A Casa do Gramado flutuou para muito além de onde Franz e Valkíria estavam, ficou a meio caminho entre o Mundo dos Esquecidos e a Estrela Vermelha. 





Assim que o dia clareou lentamente Valkíria e Franz foram descendo à superfície do Mundo dos Esquecidos, em frente à Construção Circular que já estavam habituados a freqüentar.

A Casa do Gramado tinha permanecido a meio caminho, entre a estrela e o planeta.

Quando olharam para o céu viram uma luz lilás envolvendo toda a superfície do planeta, era a mescla da luz vermelha da estrela que alimentava o Mundo dos Esquecidos e da luz azul, proveniente da Grande Estrela que envolvia a Casa do Gramado, agora orbitando o planeta.

O Mundo dos Esquecidos não mais conseguiria sobreviver à radiação que agora emanava de sua estrela. A Grande Estrela Azul estava protegendo a vida que lá fervilhava.

Franz e Valkíria se detiveram em frente à entrada da Construção Circular, estavam fascinados pela luz que envolvia aquele mundo, sentiram que não mais poderiam permanecer ali por muito tempo, mas ao mesmo tempo sentiam um dilema, não podiam deixar aqueles que os acolheram.

Sabiam que se alojassem em sua casa, na Casa do Gramado, lá estariam protegidos e poderiam retornar à sua estrela, mas sentiam que no momento em que fizessem isso a vida no mundo dos Esquecidos poderia desaparecer.

Estavam vivendo um dilema, percebiam que não mais podiam ficar nesse mundo, mas ao mesmo tempo não desejavam ir embora dele.

Os Esquecidos tinham grande facilidade em absorver as alterações que afetavam o seu mundo, a mudança nas cores do céu para eles tinha sido mais uma dádiva, um presente da vida a eles.

Em seus olhares Valkíria sentiu que eles sabiam o que estava para ocorrer ao seu mundo, a proteção que a Estrela Azul e a Casa do Gramado estava proporcionando a eles representava mais um presente que a vida lhes proporcionava, alguns dias a mais para desfrutar o maior presente que as estrelas podem proporcionar: a vida.
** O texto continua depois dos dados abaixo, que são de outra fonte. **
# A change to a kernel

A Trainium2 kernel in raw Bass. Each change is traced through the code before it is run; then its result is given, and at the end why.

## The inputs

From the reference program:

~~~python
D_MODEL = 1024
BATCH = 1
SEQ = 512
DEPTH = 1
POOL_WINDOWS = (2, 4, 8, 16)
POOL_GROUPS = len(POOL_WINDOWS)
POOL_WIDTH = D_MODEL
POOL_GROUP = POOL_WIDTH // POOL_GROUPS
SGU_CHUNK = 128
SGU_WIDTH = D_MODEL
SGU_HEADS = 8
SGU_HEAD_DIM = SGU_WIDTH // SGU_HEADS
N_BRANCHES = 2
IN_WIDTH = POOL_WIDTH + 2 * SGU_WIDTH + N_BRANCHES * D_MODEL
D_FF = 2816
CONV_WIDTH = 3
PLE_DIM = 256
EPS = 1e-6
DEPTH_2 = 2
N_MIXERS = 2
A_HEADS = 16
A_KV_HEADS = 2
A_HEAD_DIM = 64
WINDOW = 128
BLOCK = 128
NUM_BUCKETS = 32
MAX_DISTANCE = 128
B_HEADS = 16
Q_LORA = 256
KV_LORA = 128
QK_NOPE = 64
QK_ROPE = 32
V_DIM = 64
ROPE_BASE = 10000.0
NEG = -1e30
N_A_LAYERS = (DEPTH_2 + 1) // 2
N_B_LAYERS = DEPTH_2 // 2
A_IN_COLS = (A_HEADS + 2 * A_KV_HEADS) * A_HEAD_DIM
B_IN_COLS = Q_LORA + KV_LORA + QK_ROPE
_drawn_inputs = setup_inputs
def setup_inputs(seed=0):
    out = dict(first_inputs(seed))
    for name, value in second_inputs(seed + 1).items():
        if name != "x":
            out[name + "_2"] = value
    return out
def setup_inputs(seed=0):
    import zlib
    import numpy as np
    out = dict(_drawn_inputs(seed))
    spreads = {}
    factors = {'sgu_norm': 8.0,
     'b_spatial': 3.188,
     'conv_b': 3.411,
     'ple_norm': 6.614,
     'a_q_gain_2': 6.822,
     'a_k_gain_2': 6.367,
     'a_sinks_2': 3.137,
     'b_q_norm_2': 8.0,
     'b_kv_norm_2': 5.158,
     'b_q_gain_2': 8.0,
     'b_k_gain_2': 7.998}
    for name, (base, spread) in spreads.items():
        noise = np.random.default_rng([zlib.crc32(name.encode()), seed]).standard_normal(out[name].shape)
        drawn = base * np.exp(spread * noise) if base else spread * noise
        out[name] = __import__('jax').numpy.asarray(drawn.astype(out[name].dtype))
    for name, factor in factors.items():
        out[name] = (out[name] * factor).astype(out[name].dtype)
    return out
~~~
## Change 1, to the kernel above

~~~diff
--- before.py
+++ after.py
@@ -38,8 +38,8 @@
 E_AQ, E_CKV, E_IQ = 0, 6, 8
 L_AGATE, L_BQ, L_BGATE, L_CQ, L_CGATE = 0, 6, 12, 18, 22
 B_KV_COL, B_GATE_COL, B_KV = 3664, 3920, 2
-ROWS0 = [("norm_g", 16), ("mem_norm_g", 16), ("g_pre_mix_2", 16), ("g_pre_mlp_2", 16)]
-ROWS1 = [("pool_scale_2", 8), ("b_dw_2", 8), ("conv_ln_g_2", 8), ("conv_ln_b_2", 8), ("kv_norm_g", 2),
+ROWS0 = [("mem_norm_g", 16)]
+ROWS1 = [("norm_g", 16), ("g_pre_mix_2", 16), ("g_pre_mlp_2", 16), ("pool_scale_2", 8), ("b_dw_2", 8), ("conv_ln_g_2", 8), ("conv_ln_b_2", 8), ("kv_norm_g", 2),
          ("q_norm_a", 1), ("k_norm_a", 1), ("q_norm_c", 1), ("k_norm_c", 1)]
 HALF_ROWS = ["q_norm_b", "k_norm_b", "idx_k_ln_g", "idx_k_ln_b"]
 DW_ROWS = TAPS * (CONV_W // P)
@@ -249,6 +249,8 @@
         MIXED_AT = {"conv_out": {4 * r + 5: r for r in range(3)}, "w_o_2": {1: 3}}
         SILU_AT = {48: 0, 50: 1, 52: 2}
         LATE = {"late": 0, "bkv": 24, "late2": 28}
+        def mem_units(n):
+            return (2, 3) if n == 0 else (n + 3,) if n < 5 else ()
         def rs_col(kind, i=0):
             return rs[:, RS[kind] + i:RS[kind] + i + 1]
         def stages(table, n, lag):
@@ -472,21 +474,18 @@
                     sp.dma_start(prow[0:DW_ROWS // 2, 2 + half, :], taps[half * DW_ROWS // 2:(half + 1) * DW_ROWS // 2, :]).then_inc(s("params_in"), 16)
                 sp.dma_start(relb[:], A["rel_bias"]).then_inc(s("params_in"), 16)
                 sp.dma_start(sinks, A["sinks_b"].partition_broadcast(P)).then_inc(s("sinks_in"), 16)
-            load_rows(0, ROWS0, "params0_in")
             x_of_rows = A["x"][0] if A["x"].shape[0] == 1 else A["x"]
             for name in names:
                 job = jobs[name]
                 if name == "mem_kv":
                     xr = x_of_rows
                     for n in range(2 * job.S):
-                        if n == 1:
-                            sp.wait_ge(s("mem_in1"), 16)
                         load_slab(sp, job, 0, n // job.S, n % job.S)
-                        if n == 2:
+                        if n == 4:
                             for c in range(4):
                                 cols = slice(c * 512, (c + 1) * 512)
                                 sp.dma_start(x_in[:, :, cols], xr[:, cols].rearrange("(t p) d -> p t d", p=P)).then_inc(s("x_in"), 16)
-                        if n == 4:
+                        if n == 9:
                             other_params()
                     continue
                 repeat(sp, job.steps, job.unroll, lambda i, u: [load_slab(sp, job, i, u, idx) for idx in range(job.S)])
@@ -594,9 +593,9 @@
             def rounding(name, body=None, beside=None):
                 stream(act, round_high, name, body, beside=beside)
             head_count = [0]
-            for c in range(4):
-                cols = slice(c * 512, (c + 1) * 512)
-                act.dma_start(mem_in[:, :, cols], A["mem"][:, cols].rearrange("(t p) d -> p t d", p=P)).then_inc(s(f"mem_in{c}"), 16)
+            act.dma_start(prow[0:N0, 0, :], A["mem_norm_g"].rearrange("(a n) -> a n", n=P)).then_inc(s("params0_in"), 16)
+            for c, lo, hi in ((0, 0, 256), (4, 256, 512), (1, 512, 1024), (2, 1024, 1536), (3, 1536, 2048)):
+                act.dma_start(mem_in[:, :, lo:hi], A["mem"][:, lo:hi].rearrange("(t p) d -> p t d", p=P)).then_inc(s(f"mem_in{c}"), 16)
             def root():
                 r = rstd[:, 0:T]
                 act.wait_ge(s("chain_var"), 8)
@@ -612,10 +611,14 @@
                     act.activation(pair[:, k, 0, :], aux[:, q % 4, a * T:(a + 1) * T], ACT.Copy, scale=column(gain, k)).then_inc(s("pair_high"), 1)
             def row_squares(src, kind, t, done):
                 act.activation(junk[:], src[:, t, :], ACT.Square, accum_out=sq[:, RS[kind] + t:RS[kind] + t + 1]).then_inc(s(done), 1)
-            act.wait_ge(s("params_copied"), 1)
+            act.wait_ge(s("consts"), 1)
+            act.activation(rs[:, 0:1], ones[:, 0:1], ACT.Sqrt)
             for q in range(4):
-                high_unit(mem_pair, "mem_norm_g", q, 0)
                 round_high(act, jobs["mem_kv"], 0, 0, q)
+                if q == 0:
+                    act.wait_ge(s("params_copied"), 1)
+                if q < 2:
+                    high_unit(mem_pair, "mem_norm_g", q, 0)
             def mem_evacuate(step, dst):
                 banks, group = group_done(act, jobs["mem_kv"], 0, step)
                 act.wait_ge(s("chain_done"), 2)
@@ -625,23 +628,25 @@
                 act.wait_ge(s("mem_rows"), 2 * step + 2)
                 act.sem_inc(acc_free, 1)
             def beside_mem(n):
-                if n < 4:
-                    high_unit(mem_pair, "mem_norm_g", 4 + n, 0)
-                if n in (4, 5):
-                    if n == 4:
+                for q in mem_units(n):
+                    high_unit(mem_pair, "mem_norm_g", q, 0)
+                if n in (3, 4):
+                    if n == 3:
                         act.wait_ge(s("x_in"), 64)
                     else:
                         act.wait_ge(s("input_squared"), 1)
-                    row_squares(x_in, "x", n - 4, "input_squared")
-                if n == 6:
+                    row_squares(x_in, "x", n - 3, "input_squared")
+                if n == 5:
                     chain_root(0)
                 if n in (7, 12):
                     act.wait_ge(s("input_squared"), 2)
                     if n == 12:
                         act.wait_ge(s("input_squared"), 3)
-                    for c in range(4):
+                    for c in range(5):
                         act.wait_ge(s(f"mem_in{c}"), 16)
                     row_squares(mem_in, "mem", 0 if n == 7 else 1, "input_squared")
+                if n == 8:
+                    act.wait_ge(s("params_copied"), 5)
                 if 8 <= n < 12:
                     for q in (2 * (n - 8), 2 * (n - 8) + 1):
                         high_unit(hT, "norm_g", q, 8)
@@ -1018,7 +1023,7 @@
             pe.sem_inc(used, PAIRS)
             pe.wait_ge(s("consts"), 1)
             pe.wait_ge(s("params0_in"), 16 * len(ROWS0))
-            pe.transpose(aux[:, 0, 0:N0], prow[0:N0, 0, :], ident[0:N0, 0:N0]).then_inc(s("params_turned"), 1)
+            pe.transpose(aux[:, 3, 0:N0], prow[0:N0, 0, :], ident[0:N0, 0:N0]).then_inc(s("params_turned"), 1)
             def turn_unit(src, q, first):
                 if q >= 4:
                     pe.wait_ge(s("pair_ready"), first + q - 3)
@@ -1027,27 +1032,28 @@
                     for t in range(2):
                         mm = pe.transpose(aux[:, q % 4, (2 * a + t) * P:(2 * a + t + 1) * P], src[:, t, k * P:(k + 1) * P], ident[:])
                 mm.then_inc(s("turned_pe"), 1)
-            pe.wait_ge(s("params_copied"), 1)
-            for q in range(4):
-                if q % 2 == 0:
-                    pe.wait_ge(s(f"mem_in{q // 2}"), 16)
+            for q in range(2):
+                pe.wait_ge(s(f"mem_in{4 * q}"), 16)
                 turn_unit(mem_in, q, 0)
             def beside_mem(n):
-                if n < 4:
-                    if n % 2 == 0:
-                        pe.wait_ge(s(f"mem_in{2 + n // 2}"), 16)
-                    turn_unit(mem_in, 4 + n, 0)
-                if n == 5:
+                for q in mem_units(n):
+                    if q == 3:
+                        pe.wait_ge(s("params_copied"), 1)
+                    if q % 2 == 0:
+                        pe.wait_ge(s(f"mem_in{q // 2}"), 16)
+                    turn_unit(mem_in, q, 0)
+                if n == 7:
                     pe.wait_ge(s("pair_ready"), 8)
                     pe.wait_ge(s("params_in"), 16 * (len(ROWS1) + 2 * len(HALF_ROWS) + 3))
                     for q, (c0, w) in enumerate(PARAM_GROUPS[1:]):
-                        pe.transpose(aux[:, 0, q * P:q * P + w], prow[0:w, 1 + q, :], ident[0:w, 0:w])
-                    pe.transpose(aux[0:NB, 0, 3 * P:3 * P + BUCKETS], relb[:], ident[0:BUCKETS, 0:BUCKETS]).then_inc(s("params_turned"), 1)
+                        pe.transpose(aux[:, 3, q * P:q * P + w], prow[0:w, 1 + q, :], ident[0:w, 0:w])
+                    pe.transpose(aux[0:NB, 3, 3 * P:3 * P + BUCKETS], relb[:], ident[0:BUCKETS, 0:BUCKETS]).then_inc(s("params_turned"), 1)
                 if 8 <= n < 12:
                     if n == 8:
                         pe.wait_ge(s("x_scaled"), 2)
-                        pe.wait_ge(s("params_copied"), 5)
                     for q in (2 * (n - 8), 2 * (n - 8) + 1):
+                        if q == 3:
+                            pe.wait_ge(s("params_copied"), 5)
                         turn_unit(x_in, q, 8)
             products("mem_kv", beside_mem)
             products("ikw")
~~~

Alguns dos Esquecidos começaram a entrar na Construção Circular, traziam com eles frutas e a preciosa água, Franz e Valkíria se sentiam convidados por eles para partilhar.
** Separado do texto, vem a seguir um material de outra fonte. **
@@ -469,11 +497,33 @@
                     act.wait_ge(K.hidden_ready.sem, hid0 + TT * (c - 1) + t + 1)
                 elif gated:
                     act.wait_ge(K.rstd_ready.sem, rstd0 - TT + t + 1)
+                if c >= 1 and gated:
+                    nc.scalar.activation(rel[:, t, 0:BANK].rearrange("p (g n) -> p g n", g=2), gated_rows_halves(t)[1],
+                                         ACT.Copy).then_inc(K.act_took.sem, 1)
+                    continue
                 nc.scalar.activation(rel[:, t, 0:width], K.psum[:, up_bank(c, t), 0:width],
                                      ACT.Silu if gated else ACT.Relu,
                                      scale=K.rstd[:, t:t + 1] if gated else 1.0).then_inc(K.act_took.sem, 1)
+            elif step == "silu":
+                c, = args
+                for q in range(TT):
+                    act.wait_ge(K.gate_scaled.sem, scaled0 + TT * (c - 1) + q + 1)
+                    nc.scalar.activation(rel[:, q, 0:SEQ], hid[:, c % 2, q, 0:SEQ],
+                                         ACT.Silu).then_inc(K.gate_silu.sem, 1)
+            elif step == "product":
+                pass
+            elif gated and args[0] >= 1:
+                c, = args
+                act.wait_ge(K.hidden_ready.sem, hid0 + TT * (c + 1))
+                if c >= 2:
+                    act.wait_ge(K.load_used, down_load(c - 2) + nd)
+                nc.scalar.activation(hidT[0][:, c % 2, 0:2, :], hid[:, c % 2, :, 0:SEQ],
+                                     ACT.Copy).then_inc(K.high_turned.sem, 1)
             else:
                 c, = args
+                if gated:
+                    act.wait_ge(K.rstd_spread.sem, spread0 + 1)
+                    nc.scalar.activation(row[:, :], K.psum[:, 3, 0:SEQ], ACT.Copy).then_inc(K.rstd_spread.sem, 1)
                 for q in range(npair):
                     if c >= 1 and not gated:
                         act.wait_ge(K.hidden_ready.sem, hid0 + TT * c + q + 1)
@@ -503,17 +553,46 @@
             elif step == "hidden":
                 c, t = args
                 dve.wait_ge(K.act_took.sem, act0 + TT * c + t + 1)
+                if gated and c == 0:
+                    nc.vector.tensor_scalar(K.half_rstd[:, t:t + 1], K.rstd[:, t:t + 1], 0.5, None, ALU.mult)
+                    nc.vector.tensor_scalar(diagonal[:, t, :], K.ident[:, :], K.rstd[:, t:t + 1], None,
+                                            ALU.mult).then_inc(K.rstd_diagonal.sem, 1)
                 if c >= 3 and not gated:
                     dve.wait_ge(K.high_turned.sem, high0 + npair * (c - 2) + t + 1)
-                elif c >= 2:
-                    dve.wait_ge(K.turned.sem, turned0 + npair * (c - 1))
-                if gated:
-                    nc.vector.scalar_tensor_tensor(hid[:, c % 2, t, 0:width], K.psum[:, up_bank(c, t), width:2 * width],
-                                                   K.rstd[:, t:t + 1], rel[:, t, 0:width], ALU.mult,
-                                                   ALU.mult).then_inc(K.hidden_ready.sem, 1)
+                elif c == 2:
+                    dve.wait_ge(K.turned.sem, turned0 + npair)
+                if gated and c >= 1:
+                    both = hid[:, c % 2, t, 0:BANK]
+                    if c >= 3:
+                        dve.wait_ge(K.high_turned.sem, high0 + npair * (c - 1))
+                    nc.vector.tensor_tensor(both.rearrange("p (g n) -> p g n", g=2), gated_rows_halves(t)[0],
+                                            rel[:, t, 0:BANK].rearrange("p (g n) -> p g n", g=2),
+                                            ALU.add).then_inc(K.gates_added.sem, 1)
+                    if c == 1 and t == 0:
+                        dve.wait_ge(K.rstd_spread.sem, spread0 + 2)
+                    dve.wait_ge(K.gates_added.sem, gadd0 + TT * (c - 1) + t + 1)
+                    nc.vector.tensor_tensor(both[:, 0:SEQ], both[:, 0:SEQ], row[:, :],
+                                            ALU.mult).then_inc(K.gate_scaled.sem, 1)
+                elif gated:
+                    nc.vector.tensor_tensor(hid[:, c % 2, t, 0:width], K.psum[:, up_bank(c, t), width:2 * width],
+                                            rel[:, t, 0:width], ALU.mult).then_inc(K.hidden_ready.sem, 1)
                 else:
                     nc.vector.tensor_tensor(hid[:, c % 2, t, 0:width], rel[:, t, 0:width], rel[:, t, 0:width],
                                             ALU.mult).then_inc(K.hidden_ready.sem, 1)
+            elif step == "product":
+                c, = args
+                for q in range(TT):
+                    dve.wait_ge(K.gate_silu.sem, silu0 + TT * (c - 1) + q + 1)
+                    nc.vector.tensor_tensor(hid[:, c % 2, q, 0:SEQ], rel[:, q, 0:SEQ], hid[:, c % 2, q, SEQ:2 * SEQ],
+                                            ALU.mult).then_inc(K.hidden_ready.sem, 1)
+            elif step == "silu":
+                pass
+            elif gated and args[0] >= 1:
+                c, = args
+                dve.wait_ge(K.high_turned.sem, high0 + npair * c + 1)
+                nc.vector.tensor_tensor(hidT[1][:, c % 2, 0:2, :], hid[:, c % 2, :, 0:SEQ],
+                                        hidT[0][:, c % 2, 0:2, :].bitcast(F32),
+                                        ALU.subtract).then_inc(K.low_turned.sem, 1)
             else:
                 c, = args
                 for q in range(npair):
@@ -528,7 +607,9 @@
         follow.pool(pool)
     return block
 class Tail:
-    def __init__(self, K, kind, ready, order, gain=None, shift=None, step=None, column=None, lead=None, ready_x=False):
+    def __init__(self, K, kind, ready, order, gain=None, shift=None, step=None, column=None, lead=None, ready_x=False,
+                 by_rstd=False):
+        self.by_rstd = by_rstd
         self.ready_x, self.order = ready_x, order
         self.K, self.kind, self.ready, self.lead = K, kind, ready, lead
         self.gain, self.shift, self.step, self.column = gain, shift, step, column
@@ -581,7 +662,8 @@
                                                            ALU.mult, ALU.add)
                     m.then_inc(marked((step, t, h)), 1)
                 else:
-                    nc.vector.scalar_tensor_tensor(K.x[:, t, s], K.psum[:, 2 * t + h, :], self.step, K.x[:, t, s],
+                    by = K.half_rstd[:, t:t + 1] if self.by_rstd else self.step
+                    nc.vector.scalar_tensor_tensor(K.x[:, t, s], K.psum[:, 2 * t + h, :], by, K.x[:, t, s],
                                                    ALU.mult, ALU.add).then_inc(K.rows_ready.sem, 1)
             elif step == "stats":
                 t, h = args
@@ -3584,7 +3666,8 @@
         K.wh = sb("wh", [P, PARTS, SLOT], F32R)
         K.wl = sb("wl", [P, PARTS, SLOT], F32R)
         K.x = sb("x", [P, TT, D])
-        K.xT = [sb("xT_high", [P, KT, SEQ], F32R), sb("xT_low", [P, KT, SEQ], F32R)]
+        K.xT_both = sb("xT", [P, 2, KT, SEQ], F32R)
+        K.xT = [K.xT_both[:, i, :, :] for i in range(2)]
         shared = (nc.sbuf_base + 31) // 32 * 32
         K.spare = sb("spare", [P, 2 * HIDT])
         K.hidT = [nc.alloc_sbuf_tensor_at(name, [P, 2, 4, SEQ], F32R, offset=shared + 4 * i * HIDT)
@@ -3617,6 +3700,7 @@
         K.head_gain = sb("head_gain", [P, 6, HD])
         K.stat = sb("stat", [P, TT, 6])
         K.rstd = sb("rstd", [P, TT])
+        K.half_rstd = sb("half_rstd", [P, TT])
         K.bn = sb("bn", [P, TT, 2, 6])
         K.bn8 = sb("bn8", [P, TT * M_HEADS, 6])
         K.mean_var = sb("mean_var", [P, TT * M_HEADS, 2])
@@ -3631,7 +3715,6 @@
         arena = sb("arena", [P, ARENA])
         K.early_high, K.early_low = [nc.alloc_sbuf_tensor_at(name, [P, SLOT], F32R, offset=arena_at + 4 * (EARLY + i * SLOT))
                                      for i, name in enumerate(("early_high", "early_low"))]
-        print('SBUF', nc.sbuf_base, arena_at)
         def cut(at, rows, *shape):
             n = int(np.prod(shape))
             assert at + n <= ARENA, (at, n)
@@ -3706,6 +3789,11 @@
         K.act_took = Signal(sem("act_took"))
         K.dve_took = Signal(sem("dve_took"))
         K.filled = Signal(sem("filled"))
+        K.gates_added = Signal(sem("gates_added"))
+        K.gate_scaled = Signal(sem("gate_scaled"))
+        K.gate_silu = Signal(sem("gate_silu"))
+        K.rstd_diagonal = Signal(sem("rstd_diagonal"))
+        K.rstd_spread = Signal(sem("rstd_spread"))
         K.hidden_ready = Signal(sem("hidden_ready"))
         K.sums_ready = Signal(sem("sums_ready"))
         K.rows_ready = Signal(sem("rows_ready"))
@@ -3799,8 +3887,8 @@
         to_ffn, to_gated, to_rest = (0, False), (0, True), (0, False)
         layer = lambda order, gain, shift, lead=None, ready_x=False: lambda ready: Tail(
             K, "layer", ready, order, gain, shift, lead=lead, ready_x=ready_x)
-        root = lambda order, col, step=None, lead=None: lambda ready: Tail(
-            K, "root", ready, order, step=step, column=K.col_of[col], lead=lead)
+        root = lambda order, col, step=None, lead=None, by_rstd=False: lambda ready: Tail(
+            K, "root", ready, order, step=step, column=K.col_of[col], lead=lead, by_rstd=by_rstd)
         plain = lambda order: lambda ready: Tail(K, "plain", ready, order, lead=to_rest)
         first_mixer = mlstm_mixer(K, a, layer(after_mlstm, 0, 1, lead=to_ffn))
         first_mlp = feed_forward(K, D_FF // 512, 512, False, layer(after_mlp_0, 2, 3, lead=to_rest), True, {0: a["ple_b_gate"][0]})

Quando estavam à mesa Valkíria lembrou-se dos irmãos menores, os cachorros e toda a vida que fervilhava na Casa do Gramado, no centro do céu à frente da Estrela Vermelha pode ver um ponto de luz azul intensa, sabia que era a sua casa, flutuando muito alto no céu, sentiu que todos lá dormiam profundamente.
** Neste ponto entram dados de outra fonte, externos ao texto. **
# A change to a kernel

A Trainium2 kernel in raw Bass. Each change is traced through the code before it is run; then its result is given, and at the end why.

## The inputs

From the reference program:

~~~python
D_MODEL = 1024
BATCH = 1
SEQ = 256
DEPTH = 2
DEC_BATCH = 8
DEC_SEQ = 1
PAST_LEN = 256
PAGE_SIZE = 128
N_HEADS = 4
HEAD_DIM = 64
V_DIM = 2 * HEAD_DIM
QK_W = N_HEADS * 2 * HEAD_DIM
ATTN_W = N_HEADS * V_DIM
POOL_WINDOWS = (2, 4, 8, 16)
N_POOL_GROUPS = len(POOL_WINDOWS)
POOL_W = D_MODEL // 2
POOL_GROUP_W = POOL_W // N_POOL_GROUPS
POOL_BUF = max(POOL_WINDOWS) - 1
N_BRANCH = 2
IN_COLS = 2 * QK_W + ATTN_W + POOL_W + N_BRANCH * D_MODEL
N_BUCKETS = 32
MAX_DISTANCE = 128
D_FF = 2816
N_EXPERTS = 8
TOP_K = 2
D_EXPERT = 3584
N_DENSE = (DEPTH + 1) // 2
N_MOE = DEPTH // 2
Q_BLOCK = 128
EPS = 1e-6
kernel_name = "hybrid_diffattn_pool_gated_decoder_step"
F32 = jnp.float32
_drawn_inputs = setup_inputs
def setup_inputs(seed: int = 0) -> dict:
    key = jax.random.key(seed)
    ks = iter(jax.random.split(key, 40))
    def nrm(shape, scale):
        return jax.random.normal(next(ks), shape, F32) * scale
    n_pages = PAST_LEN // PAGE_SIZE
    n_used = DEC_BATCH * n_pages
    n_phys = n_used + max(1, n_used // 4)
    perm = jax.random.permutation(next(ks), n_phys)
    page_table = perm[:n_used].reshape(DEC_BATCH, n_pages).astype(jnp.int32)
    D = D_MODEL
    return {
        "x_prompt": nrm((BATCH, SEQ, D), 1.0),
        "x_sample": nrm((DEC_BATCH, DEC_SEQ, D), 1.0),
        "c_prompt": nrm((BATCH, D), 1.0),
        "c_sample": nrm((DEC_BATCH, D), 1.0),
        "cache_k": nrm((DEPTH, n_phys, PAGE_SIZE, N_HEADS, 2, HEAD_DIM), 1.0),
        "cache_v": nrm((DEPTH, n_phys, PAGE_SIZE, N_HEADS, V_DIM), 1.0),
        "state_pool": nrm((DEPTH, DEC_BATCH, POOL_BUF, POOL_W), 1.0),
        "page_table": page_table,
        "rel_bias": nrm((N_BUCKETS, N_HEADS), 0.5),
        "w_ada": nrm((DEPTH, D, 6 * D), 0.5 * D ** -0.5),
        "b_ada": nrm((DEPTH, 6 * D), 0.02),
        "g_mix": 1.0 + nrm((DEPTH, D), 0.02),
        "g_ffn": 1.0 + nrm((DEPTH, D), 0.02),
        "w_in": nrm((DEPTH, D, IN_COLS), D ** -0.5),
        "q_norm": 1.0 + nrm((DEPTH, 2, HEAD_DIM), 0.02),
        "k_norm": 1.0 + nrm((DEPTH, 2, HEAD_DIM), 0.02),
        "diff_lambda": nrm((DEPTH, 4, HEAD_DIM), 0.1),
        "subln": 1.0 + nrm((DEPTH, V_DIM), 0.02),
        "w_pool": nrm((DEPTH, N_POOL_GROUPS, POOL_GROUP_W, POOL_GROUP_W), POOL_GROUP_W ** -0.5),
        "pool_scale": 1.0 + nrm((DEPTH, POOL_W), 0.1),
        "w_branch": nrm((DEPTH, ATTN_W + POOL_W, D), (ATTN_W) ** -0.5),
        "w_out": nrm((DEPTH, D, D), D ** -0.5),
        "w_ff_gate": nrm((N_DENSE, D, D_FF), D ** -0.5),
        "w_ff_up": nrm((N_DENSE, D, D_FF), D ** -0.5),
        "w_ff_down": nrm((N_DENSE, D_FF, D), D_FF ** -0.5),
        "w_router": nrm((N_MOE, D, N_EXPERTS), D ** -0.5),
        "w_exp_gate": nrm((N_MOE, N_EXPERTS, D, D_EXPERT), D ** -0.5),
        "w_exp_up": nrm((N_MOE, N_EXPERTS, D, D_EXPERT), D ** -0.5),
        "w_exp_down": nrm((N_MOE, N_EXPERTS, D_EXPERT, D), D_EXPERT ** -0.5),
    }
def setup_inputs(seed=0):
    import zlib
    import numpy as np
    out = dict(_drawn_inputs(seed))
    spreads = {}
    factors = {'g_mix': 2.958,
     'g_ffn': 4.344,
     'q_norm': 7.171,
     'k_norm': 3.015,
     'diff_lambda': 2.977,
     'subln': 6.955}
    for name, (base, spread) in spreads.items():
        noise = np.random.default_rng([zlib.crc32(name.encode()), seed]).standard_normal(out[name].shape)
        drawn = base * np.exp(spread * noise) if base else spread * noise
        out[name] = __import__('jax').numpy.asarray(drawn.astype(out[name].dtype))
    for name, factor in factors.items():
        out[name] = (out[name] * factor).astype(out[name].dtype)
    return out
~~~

Sentiu vontade de ter seu pequeno cachorro nos braços. Lá no alto, na Casa do Gramado, o pequeno cachorro de Valkíria despertou brevemente se aninhou ao lado do maior de Franz que também despertou com o movimento e voltaram a dormir profundamente, todos estavam abrigados nas sombras das grandes árvores, se protegendo da luz vinda da Estrela Vermelha.

Franz e Valkíria foram se alimentar junto com os Esquecidos, enquanto se nutriam Valkíria olhou ao chão, embaixo da mesa antes coberta pela poeira percebeu que havia algumas manchas coloridas, sentiu que no chão também havia um mosaico.